ABOUT THIS TASK: After finding the line that includes "L0_attn_bo: float32 [256]" in the records below, transcribe it and each line after it through the last, exactly, and add nothing.

Dataset items:
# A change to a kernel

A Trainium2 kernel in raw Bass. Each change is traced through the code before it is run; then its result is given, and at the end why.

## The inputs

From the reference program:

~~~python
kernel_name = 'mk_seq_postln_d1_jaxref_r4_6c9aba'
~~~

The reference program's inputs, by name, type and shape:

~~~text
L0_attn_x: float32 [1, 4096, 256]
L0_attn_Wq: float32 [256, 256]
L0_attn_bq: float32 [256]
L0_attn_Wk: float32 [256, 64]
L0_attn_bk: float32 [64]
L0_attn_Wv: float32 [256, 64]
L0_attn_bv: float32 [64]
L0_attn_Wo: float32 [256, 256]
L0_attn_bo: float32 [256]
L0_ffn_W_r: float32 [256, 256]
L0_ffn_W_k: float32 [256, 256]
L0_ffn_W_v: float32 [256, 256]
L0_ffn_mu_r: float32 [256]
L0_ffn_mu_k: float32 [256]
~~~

RESPONSE:
L0_attn_bo: float32 [256]
L0_ffn_W_r: float32 [256, 256]
L0_ffn_W_k: float32 [256, 256]
L0_ffn_W_v: float32 [256, 256]
L0_ffn_mu_r: float32 [256]
L0_ffn_mu_k: float32 [256]
~~~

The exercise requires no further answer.